Ryker strane hard work and pain

I had set off for home, never to return to school again. Hundreds of scenarios were racing through my mind. I knew damn well they would try to force me back, but I kept repeating the promise I made to myself:
“This is my life, my will, my decisions. I swear to myself: I will never go back on this decision.”

Finally I got home. I went straight to my room and started working; I didn’t want to fight with everyone right away, so I waited until evening. And eventually evening came. Everyone in the house already knew I was back.

My father was furious. The first thing he said was:
“Get ready, tomorrow you’re going back to school.”

I stubbornly told him I wasn’t going, that I had different plans. Everyone kept giving me the same advice: “You can still follow your plans while staying in school.” To me that was the dumbest advice I’d ever heard in my life, because I knew school would never give me the freedom I actually wanted.

Think about it like this:
If I had stayed in school, my family would have pressured me to study for the university entrance exam. I would have been psychologically crushed by that exam stress, and the time I could devote to my own projects would have been almost zero, because teachers were constantly forcing study sessions.

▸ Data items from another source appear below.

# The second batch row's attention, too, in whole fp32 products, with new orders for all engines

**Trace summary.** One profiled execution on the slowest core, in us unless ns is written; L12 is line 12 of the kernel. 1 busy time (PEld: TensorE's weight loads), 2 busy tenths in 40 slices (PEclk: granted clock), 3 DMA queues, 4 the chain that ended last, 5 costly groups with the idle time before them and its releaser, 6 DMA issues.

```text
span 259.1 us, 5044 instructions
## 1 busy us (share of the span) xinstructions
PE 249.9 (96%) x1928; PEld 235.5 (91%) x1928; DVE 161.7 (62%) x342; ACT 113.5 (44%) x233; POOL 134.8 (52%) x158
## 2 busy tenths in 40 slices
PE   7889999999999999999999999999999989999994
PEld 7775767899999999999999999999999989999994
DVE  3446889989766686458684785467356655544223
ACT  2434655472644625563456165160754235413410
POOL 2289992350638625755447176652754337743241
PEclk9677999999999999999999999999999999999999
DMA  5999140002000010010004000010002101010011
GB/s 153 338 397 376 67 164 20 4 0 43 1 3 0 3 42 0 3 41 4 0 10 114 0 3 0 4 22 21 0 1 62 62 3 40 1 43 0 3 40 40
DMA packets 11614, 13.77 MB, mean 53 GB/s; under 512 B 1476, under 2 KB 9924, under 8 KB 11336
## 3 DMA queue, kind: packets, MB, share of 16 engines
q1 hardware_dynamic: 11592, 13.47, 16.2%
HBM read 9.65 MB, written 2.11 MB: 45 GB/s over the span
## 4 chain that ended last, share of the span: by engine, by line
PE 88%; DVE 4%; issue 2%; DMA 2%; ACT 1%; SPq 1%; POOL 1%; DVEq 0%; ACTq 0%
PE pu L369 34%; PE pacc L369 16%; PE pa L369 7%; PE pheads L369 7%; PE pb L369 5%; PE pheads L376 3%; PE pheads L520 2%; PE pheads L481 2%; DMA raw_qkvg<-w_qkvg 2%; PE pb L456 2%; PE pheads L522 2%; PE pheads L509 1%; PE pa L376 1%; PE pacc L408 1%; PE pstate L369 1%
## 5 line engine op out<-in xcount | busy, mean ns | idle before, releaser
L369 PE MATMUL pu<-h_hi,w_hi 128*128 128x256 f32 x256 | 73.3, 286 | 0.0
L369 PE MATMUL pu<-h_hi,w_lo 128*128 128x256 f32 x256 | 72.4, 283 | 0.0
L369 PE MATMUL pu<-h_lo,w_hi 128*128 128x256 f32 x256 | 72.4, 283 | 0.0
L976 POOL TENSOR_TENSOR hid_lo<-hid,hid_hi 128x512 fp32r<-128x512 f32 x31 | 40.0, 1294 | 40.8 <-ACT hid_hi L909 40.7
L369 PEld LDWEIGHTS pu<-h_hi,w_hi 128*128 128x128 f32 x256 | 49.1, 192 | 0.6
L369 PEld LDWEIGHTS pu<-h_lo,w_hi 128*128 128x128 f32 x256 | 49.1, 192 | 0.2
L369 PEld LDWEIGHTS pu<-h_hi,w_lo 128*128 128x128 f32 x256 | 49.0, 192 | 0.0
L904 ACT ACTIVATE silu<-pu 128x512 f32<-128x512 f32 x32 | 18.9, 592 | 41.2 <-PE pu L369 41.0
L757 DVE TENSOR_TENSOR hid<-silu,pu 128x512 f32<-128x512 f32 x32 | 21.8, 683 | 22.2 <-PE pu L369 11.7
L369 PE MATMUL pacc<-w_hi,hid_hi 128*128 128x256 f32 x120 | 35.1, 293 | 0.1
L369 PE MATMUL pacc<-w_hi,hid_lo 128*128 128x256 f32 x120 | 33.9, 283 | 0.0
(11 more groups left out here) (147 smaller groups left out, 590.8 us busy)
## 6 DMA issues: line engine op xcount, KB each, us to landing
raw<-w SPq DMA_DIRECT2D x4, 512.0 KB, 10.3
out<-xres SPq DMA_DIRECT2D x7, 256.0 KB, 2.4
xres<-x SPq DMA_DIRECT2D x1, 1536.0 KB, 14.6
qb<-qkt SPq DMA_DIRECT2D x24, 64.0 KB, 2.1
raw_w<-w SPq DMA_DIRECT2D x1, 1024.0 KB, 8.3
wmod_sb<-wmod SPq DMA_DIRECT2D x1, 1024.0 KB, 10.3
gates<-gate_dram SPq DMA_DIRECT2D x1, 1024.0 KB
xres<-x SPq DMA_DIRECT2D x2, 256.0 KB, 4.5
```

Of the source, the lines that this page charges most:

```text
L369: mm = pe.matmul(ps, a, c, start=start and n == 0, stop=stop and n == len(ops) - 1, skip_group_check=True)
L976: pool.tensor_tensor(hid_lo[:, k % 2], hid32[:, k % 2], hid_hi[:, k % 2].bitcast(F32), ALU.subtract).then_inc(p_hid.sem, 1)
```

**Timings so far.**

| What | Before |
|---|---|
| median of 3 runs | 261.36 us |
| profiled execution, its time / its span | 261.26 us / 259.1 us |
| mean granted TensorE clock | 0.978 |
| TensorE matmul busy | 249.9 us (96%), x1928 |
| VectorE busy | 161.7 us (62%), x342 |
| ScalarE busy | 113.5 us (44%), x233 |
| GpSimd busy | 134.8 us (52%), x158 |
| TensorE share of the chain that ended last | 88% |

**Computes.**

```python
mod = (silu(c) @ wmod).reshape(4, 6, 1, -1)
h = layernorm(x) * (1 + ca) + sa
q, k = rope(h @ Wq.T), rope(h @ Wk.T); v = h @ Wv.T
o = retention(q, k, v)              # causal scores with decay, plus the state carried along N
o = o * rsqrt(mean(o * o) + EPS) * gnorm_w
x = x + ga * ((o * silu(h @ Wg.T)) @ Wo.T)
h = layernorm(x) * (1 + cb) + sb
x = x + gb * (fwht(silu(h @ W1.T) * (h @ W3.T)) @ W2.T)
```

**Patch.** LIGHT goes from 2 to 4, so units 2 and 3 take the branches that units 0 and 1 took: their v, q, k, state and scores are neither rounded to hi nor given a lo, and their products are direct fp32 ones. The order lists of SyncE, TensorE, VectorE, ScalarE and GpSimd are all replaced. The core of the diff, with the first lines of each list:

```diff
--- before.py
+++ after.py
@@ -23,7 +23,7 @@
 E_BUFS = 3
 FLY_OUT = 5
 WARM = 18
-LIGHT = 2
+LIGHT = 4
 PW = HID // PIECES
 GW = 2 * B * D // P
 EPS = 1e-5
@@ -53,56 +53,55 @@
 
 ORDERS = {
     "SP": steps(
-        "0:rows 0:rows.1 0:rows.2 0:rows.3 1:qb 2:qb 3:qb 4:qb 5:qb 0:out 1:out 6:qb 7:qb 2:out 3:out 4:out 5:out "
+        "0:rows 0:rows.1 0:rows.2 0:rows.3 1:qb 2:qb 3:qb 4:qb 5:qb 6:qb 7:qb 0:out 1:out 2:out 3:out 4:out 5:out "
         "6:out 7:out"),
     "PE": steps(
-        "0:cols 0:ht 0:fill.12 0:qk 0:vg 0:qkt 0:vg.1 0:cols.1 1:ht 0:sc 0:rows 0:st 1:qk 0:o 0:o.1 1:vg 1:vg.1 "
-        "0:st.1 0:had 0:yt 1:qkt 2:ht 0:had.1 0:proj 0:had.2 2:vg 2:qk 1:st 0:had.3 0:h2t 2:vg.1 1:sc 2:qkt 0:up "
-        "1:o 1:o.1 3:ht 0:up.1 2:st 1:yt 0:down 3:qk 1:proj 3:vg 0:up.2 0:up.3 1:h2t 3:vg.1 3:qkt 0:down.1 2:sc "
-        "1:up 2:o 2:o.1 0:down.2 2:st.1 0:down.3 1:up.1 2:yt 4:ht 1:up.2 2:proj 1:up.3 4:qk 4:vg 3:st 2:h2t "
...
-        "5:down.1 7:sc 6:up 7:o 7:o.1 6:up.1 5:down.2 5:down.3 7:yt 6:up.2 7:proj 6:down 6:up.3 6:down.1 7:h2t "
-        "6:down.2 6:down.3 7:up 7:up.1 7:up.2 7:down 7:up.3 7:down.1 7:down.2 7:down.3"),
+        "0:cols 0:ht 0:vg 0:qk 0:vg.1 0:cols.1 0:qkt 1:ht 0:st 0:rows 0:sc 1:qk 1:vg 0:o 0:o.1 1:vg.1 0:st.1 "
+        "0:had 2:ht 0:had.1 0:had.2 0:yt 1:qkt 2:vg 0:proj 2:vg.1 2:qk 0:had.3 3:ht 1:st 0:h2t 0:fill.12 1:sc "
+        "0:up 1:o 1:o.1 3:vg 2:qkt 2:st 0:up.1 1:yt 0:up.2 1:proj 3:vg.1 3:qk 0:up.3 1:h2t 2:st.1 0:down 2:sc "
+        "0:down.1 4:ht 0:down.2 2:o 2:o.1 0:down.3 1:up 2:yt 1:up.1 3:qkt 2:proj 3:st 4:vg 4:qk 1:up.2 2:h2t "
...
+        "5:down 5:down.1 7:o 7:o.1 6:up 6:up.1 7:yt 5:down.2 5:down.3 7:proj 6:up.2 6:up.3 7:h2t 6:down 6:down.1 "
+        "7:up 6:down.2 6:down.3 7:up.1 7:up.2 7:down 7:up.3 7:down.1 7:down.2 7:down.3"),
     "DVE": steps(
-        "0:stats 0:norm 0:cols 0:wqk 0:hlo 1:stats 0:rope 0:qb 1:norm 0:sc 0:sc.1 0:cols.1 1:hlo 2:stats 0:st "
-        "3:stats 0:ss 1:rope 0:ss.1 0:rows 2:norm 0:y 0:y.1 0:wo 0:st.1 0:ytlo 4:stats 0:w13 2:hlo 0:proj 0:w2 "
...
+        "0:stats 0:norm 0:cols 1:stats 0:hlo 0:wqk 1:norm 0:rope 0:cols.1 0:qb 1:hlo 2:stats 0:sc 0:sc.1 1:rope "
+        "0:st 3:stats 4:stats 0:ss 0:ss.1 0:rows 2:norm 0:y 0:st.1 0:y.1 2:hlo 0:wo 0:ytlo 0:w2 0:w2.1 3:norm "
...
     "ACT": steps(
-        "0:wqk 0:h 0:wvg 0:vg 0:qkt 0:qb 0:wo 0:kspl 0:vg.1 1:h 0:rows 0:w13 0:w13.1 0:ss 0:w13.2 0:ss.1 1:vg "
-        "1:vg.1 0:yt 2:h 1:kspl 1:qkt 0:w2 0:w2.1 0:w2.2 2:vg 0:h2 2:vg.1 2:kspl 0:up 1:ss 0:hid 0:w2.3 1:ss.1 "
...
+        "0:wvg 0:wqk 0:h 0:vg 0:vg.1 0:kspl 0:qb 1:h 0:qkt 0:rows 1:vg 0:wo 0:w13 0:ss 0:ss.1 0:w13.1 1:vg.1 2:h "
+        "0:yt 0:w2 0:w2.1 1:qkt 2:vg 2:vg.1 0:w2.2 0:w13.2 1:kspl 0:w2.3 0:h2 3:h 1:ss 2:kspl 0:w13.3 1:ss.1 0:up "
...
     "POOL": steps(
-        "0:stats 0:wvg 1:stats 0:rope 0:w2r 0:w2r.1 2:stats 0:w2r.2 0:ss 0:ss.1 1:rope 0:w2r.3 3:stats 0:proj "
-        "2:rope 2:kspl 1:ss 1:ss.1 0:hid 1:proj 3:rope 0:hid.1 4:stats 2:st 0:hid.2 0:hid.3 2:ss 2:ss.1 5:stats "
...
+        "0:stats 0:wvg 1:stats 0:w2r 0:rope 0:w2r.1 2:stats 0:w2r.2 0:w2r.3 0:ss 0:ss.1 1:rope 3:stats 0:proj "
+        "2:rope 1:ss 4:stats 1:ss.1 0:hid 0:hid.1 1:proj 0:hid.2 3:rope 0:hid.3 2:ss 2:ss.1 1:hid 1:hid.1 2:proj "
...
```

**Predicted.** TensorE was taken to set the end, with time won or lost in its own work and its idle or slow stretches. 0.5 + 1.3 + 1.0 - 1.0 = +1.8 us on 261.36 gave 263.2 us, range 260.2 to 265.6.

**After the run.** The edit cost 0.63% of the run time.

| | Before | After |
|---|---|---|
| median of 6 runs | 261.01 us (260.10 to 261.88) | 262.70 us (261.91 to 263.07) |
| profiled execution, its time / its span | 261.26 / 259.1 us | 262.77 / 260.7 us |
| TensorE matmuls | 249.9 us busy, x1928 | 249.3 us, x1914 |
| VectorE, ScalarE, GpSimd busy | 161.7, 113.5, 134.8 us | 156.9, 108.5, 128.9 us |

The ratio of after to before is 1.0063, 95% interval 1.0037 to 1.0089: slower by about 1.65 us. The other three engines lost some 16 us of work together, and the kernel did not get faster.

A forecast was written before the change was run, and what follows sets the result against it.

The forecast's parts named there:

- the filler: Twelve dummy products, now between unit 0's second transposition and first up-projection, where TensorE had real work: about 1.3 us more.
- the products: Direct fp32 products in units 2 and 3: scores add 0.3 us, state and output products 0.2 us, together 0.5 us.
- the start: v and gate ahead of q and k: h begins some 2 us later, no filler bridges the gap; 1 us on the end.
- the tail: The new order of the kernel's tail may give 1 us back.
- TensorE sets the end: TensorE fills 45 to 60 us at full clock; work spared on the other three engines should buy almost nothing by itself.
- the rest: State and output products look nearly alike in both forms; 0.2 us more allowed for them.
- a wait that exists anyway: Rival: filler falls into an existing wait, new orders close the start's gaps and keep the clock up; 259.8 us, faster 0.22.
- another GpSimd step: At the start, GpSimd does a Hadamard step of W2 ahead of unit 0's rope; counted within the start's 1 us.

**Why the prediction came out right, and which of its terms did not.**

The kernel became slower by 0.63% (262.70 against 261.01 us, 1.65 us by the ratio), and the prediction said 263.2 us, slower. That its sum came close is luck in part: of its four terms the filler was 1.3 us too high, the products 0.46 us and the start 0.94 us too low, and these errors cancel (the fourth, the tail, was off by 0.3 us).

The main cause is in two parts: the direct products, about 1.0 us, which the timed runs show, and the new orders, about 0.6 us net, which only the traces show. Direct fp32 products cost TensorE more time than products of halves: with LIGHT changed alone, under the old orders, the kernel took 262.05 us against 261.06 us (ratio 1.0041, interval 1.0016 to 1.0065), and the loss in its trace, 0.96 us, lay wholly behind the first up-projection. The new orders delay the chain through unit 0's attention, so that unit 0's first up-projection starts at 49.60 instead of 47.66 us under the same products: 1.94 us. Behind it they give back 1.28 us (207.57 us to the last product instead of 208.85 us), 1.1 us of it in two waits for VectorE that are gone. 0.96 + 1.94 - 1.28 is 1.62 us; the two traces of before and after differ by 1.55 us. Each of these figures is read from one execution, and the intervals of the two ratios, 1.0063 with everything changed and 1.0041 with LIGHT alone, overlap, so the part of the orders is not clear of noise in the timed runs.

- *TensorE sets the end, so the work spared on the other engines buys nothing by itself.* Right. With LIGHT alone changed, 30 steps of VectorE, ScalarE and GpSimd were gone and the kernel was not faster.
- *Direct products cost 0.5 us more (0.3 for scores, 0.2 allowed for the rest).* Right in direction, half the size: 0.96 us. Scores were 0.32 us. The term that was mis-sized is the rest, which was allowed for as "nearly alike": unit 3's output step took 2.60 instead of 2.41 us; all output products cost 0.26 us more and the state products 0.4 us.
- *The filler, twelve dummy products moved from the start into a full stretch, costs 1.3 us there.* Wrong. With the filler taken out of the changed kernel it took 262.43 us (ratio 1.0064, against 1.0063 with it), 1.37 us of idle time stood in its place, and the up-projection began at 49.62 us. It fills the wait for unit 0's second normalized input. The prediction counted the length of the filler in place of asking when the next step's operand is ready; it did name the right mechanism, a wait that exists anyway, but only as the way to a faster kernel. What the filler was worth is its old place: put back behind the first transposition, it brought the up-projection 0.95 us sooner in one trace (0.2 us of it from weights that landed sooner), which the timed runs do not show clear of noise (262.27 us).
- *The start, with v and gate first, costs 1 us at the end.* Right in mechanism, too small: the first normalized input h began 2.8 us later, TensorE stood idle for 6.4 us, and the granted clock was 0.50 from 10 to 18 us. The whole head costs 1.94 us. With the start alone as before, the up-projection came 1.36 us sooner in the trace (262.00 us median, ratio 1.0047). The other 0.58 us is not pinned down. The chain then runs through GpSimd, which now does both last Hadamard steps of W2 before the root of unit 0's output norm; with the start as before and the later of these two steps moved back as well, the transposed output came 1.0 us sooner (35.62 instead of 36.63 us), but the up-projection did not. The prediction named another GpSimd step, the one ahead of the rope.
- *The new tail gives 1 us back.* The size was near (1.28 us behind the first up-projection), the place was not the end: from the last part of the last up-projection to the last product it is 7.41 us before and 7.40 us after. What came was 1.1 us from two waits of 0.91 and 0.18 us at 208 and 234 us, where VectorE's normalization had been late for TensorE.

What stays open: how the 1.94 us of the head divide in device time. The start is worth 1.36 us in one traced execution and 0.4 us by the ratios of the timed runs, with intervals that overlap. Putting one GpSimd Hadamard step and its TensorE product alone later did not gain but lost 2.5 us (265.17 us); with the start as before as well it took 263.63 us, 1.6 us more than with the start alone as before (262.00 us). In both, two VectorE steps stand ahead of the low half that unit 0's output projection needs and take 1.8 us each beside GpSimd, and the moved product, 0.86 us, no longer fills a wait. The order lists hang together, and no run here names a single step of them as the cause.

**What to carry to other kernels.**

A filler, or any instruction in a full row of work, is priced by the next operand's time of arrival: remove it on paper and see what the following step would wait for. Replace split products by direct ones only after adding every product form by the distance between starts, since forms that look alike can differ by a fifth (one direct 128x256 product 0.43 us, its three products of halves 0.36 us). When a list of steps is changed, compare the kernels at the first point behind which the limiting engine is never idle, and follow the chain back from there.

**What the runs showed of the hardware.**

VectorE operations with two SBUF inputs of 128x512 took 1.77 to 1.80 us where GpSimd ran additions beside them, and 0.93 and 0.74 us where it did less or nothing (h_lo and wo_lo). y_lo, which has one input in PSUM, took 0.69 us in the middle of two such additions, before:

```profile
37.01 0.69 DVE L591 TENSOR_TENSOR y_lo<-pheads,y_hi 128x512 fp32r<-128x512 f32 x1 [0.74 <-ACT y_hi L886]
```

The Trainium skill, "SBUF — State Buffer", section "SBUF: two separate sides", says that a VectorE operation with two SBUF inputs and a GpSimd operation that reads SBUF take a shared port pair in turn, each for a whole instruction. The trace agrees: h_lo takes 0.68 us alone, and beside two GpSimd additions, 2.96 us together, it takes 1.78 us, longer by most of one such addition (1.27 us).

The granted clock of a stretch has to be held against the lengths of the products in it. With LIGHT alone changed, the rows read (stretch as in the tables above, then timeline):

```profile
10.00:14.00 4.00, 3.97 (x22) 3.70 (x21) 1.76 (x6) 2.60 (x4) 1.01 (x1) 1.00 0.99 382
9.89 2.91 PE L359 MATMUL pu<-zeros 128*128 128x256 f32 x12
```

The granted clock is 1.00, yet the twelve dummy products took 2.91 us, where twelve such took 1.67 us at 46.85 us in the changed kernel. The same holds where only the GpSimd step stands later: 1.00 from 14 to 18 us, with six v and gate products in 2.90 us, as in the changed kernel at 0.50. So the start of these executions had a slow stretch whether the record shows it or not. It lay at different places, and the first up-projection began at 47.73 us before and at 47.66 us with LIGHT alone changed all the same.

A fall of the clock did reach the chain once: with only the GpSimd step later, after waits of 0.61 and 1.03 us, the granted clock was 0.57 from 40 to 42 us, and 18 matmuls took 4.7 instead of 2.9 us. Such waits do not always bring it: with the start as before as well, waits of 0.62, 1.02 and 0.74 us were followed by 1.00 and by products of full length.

Being at home has its own hardships, of course, very different ones. House chores, and because of my allergies I suffer non-stop. I’m allergic to dust, pollen, strong grass smells… and the problem is that almost every job around here involves exactly those things: mowing grass in summer, taking care of animals, etc.

On top of all that, the biggest issue was the constant feeling of loneliness at home. The friend circle would never be like it was at school ever again. And that part, honestly, was the hardest on my soul.

There are many, many more things, but in the end I thought about it for a very long time and decided that coming home was the best decision.

The next morning my father kept stubbornly trying to send me back. The principal of the school I had originally won (the best school in the city) even called my father and gave him suggestions about getting me to return. I knew exactly how disappointed my father was, so I rejected his demands respectfully.

That’s how my first day at home ended. My father was still extremely angry with me. He just sat there and kept telling all the men in the house, “None of you will ever amount to anything.”

I come from a big family. I’m the youngest male, I have four older brothers. Each of them had different opinions about my decision, but the one who always gave me the greatest psychological support was my oldest brother. He opened a door so I could see my own inner strength, and I walked through it myself.

Everyone in the house blamed my oldest brother for me leaving school, but he had absolutely nothing to do with it. I told everyone over and over: this was my decision.

Within 2-3 days the entire neighborhood was gossiping about me dropping out. Most of them came to our house just to piss my father off and talk about it.

I had made a promise to myself. The power that promise gave me kept me going. I was constantly subjected to psychological bullying.

That first year after leaving school was so incredibly hard that every single day was spent just working in my room. I had already made a blacklist in my mind; everyone who hurt my soul was going to pay for it one day.

At the same time, I started ventures in many different areas and began taking huge steps in what I was doing. The pressure to go back to school was still there, but for me it wasn’t even an option anymore.

By the end of the first year, everyone at home had finally accepted it. My own work started progressing even more, and then new problems appeared, above all: loneliness.

That feeling is the most active emotion in my life. Every moment, everywhere, I am alone. I miss the friend circle I had at school. I have no friends now. All of this is so hard, believe me, incredibly hard. I’m dealing with very tough things, and on top of that the weight of loneliness is crushing.
I knew it was going to be like this, but I never imagined it would be this hard. I always tell myself the same thing: “Even if I were still in school today, I would do exactly the same thing again.”